我国目前教育学存在许多语言乔装思想、语言没有表达思想的问题,给教育学自身的发展带来不利的影响。正确运用维特根斯坦的语言批判理论及其方法对教育学语言进行分析批判,区分哪些有意义,哪些没有意义,把模糊不清的东西说清楚,对科学教育学的构建有着积极意义。在此,我们试举例说明。

(一)概念必须在语境中加以运用。如对“教育”一词的理解,其定义林林总总、五花八门,既有狭义之分,又有广义之别。新中国成立后的第一部《教育学》教材认为,教育“是由教育者按照一定的目的,系统地对年轻一代施以影响,发展他们的体力和智力,使他们获得一定的知识、技能,养成一定的思想、品德”(注:南京师范大学编写组.教育学.北京:人民教育出版社, 1984.19)。 建国后第一部供教育系本科选用的内部教材《教育学》(南京师大编写)则将教育定义为:“教育者按一定的社会要求,向受教育者的身心施加有目的、有计划、有组织的影响,以使受教育者发生预期的变化。”《中国大百科全书·教育卷》对教育的定义则是:“教育是培养人的一种社会现象,是传递生产经验和社会经验的必要手段。它随着人类社会的产生而产生,随着人类社会的发展而发展。教育同社会的发展有着本质的联系,并受教育对象身心发展规律的制约。它以越来越复杂的形式适应着社会发展的需要,为一定社会的政治和经济服务。”(注:中国大百科全书·教育卷.北京:中国大百科全书出版社,1985.1)如此等等。 不同时间和地点,不同的教育学教材会有不同的定义,纵观已有的各种“教育”概念之定义,不难发现,它们或多或少都是对教育现象的直观概括,难以反映教育的内在属性。再如对“教育本质”一词的理解,又可分为“上层建筑说”、“生产力说”、“特殊范畴说”、“实践说”以及“多层属性说”等。一个名词有多种不同的含义,在不同的情境中有不同的理解。如果脱离了一切环境,抽象地谈“教育”如何、“教育本质”如何,势必会使人们不知所云。目前教育学的一大混乱恰恰就是缺少概念的语境,人们不能很好地理解教育学所运用概念的具体含义。因此,教育学目前一个重要任务就是有必要澄清每一个概念在各种具体环境下的不同用法,否则,就会造成概念理解上的混乱。
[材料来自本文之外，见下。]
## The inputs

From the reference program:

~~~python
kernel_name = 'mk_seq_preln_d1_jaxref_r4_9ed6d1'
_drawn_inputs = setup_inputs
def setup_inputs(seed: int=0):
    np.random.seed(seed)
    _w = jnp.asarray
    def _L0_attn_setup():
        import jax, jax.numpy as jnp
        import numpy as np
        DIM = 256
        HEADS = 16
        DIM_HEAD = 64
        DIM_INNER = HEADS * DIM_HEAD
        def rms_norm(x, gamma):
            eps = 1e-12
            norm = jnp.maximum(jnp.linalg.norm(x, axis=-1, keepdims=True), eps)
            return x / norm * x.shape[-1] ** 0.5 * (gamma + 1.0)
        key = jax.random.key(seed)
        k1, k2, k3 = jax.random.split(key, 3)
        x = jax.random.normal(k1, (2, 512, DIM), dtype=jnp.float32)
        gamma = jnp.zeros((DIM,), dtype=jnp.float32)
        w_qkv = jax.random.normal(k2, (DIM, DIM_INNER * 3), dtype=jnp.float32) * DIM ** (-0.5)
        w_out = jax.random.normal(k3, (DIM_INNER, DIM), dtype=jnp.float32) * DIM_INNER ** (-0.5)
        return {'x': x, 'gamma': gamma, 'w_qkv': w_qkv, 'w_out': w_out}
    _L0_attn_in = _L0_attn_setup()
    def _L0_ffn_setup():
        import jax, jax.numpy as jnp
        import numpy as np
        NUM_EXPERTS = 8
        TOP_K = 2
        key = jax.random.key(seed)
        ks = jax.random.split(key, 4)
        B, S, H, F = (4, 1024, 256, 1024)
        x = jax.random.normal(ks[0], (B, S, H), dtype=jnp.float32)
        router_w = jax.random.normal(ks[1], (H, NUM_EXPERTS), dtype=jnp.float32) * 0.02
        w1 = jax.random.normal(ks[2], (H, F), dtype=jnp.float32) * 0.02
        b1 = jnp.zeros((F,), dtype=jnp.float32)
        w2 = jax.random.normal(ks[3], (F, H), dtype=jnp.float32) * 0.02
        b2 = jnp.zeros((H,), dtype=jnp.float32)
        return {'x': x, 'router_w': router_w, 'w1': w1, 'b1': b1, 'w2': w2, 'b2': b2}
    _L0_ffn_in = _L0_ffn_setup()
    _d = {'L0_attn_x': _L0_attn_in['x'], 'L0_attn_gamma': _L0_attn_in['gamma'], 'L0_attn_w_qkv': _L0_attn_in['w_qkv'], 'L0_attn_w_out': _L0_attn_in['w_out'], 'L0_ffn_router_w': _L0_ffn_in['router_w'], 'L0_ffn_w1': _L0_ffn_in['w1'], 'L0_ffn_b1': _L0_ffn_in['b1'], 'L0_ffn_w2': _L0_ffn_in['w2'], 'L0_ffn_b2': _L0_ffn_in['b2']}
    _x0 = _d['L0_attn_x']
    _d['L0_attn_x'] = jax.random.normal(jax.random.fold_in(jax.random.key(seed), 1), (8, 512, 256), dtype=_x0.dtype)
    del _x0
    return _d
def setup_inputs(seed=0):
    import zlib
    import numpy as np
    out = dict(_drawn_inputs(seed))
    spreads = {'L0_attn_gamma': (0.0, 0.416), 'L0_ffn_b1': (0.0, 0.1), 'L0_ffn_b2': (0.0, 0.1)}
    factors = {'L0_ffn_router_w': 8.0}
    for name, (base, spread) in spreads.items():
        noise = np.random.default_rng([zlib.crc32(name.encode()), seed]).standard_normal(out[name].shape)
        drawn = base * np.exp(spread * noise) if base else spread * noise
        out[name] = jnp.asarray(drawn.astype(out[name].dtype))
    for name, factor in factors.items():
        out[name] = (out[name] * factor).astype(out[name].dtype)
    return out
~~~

(二)概念的使用,必须要明确其内涵与外延。如果概念的内涵与外延不明确,也会造成概念的混乱。如“教育变革”一词,它的内涵与外延在教育学中都缺乏确切的科学界定,它与“教育革命”、“教育改良”、“教育革新”等有什么不同,学过教育学的人都感到很模糊。又如“劳动技术教育”一词,在我国更是滥用,它与“生产技术教育”、“职业技术教育”、“综合技术教育”常常混淆。再如教育学中的“个性”概念,时至今日,教育学都是借用心理学、社会学和哲学等学科的个性概念,没有形成自己的个性概念。借用其它学科的概念,就一般意义而言,也无可厚非,但教育学毕竟是独立的学科,有自身的特点和要求,完全有必要对其内涵与外延加以界定。

造成这种现象的原因,一是一些作者采用了实践中流行的概念,不考虑概念自身特定的语境和文本关系,生搬硬套,移植别的学科术语,加上人们的科学概念不强,概念的运用就往往带有随意性,概念的内涵易于泛化。二是学科日益分化,不同的学科对相同的术语赋予了不同的意义,对同一术语的解释越来越丰富,其内涵与外延也就变得越来越复杂,教育学自身对其又没有加以限定,于是相互间的沟通就越来越困难。另外一个原因就是教育学自身的时髦化,人们盲目追求概念的“新”、“奇”、“特”,正如大革命时期的越“左”越革命一样,把许多意义不大的概念甚至最普通的思想,给以最不平常的表达,似乎充满了新意,实则牵强附会,换汤不换药。更有甚者,在没有任何知识背景的情况下独创一套自己的私有语言来,严重地影响了正常的学术交流和语言沟通。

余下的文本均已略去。